Дверь автоматически открылась. Нацепив тапки, я, шатаясь, пошаркал к комнате свиданий. Кто-то из изолянтов затянул грустную песню, и из соседних камер ему подпевали другие. В комнате сидели Лиза и Серёдкин. Лица у обоих были прискорбные, будто им навстречу вышел полуразложившийся труп.
— Здравствуй… — проговорила Лиза. Голос её был на удивление холодным, как, впрочем, и взгляд.
— Привет, милая, — ответил я, сглотнув ком в горле.
При виде жены моё сердце ёкнуло, на глаза навернулось что-то тёплое. Моя Лиза, моя половинка. Мне до слёз хотелось обнять её, вдохнуть запах её волос, такой родной и нежный. Прильнуть губами к ее рукам, упасть на колени, обхватить за ноги и сказать, что на всём белом свете у меня нет ничего дороже неё.
— Как ты? — кашлянув, спросил Серёга.
— Ничего… Сижу себе, — ответил я, слегка переведя дух.
Возникла пауза, и из окутавшей нас тишины я понял, что ничего хорошего они не скажут.

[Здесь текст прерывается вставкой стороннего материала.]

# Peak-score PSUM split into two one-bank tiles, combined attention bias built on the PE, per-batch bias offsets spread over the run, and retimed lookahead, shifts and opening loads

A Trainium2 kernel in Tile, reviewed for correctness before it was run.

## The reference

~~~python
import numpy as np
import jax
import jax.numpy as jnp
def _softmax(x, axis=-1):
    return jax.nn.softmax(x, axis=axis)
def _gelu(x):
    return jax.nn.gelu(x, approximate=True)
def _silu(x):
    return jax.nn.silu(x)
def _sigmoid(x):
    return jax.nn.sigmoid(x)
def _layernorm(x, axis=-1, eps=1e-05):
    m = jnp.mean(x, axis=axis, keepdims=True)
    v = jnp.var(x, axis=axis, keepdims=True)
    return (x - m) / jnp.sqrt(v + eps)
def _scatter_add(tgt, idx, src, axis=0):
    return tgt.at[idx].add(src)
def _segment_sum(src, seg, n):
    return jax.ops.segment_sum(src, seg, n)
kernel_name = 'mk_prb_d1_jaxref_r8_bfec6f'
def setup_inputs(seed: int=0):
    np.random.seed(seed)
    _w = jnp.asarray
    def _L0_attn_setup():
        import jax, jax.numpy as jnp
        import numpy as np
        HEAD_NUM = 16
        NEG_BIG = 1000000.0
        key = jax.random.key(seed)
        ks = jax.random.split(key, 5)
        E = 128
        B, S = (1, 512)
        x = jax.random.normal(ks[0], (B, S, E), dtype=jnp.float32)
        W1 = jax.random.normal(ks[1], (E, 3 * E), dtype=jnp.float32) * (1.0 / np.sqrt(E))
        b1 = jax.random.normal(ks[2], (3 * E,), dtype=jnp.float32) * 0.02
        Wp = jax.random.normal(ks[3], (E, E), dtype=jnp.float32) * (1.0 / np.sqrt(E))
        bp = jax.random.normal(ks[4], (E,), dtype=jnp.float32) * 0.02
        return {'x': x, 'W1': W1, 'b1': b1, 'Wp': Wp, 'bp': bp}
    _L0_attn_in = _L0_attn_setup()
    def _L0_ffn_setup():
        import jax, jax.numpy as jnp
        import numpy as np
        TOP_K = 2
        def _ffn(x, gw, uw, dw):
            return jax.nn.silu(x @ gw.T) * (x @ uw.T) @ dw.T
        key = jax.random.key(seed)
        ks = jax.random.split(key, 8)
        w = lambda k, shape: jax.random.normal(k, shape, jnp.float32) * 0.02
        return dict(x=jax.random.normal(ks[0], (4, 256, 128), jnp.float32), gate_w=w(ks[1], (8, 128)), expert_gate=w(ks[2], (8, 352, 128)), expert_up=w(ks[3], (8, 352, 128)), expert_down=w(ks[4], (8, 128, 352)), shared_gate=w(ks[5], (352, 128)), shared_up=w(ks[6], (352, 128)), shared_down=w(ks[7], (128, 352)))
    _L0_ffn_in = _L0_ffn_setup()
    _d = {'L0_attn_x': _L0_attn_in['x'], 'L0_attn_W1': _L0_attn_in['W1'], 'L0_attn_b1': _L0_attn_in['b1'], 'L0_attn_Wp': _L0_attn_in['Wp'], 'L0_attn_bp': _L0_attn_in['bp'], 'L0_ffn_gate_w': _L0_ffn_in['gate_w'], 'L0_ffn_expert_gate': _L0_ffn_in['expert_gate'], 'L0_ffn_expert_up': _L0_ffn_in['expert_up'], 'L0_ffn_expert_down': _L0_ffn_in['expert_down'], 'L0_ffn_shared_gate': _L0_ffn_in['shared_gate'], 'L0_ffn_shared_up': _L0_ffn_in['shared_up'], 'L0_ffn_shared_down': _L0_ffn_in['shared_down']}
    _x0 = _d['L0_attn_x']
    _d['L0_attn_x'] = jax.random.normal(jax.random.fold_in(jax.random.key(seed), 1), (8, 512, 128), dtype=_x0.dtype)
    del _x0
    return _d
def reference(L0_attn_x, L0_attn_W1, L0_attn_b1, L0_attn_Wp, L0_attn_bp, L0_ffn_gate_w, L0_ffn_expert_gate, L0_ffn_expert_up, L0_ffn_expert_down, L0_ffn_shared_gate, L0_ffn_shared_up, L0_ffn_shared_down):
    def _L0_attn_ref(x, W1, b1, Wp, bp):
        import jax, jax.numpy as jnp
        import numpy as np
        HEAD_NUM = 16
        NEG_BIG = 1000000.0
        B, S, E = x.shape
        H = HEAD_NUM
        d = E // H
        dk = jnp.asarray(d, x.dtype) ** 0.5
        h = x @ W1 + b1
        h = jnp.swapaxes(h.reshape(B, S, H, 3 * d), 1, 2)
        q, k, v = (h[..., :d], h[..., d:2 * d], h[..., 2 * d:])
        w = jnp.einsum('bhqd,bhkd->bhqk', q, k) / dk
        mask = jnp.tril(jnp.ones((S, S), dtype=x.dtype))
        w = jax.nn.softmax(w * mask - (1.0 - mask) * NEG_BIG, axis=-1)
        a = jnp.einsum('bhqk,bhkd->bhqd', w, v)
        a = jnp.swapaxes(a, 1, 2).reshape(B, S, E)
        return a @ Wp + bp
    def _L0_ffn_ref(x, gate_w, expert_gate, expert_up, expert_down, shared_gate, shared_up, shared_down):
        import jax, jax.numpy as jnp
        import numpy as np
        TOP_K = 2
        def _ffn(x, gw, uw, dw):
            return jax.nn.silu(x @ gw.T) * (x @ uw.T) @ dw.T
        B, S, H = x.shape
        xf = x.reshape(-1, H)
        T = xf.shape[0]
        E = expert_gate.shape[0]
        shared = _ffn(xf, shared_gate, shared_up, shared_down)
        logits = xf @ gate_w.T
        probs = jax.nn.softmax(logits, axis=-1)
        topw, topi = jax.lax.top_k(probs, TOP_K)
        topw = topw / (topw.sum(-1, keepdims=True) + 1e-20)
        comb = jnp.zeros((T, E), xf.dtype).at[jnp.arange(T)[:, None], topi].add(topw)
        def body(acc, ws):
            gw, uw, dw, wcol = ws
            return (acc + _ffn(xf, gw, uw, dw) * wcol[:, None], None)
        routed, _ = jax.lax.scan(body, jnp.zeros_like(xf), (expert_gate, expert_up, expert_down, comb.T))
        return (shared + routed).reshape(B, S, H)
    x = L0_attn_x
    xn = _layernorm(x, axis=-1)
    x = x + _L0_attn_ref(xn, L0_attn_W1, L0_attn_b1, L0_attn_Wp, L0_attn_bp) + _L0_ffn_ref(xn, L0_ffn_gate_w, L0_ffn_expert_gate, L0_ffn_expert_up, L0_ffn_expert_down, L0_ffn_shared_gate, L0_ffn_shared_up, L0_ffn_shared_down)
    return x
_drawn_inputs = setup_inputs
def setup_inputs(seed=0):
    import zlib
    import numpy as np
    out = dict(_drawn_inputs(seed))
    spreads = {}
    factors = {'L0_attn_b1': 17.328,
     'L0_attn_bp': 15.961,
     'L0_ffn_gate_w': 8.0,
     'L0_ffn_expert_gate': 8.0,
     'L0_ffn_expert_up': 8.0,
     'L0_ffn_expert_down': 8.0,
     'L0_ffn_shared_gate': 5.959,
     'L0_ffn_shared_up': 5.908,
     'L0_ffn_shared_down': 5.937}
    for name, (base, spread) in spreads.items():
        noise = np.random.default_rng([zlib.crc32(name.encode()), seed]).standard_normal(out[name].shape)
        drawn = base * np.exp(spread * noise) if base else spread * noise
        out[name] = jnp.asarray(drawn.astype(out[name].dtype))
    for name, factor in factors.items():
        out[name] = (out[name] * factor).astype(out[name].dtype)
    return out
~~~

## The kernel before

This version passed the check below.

— Вадим, я развелась с тобой! — выпалила Лиза.
В памяти всплыл заусенец над светильником. Стало даже как-то смешно, и я горько хохотнул. Ведь по большому счёту из-за неё я обрёк Борю Крохина ссаться под себя до конца своих дней. Судьба охреначила меня стопудовым железобетонным монолитом, расплющив, как букашку.
— Мы решили пожениться… — сказал Серёдкин, тяжело вздохнув.